INSTRUCTIONS FOR THE TASK
Look through the material below. Copy every line with the string "normed" in it.

RECORDS
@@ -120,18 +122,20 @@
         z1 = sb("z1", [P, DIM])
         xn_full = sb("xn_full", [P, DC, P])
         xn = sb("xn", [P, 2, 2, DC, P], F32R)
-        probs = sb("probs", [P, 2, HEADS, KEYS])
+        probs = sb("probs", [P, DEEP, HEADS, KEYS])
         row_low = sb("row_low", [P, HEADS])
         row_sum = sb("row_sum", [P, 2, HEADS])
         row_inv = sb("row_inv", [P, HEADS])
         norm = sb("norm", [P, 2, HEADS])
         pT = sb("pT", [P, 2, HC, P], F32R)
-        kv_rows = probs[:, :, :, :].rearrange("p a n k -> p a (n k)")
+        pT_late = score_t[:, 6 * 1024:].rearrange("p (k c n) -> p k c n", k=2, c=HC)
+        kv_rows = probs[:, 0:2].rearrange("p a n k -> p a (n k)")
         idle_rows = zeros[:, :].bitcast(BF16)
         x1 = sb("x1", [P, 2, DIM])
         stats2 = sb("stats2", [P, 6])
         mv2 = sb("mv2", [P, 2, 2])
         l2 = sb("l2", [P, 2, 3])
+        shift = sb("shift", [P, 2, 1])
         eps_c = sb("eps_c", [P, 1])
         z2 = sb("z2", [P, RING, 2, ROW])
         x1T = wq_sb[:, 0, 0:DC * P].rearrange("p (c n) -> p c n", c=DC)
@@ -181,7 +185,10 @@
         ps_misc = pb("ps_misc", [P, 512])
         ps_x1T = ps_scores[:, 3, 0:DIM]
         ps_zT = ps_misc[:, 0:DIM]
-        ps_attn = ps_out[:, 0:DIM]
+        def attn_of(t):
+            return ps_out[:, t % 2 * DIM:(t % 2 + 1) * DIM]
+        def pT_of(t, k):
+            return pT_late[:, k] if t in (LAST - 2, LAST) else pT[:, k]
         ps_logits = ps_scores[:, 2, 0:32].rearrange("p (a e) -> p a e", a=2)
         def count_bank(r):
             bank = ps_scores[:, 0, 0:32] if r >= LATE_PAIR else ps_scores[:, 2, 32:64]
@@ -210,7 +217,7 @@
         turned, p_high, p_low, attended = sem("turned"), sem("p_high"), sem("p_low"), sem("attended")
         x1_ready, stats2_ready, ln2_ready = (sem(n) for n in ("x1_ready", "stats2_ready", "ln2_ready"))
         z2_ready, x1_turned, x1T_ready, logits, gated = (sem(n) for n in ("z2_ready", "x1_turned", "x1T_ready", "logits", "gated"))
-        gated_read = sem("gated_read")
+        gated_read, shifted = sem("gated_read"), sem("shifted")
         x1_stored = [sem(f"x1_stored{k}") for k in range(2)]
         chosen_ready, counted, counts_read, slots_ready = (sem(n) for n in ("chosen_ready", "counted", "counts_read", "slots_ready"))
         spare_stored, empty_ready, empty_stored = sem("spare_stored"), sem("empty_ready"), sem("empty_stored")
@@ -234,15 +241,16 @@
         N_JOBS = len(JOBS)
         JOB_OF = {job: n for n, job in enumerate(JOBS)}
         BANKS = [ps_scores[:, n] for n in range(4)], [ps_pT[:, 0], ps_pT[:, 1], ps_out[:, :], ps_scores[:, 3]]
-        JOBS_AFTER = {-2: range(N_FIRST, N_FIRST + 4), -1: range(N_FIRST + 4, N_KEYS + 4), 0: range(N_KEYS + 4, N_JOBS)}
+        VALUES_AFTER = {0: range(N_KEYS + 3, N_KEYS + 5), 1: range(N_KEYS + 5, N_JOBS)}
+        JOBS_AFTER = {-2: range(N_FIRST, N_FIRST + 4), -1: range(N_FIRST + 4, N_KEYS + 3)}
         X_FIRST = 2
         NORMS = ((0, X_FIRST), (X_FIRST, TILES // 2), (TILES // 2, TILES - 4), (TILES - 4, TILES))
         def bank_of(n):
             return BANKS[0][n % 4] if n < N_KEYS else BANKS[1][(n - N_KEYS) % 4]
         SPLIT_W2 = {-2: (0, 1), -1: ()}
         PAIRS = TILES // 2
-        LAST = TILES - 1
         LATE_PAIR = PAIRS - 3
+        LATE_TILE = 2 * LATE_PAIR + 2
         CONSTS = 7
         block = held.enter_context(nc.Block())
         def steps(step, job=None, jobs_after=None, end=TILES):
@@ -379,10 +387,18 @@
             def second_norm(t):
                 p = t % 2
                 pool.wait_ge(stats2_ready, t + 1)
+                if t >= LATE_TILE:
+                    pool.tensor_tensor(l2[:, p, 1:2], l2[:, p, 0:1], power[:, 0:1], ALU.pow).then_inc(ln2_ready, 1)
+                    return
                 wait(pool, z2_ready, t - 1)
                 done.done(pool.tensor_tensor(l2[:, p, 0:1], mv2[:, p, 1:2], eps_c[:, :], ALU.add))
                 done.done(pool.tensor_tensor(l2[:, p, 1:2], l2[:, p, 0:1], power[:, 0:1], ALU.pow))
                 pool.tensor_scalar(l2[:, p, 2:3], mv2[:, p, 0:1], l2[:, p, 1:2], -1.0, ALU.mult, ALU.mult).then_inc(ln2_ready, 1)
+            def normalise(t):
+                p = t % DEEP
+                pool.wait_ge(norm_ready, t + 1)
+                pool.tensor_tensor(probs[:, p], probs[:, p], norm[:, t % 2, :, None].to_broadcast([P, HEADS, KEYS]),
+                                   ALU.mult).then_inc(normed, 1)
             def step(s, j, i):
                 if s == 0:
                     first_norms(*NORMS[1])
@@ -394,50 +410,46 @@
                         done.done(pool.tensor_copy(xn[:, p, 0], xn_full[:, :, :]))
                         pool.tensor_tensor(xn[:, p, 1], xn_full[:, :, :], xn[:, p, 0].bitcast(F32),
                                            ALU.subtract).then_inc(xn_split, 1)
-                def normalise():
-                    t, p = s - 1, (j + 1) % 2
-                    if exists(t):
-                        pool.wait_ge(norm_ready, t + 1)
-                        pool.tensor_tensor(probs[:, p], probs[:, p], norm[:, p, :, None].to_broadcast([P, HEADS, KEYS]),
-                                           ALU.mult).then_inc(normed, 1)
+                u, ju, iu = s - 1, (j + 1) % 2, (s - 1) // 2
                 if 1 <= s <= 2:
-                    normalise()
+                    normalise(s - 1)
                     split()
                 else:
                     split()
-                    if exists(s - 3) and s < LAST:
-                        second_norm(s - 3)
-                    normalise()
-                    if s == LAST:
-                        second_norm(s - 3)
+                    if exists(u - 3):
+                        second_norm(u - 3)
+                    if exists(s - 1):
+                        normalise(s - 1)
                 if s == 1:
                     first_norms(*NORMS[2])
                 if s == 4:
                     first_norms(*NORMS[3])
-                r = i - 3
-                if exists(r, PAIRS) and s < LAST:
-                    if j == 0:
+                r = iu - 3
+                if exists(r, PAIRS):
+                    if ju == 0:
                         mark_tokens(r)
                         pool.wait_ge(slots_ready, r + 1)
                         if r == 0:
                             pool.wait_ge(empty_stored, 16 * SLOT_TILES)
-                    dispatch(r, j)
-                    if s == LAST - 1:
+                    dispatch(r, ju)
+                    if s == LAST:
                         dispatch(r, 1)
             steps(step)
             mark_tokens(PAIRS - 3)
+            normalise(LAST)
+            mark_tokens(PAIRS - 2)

YOUR SOLUTION
+                                   ALU.mult).then_inc(normed, 1)
-                                           ALU.mult).then_inc(normed, 1)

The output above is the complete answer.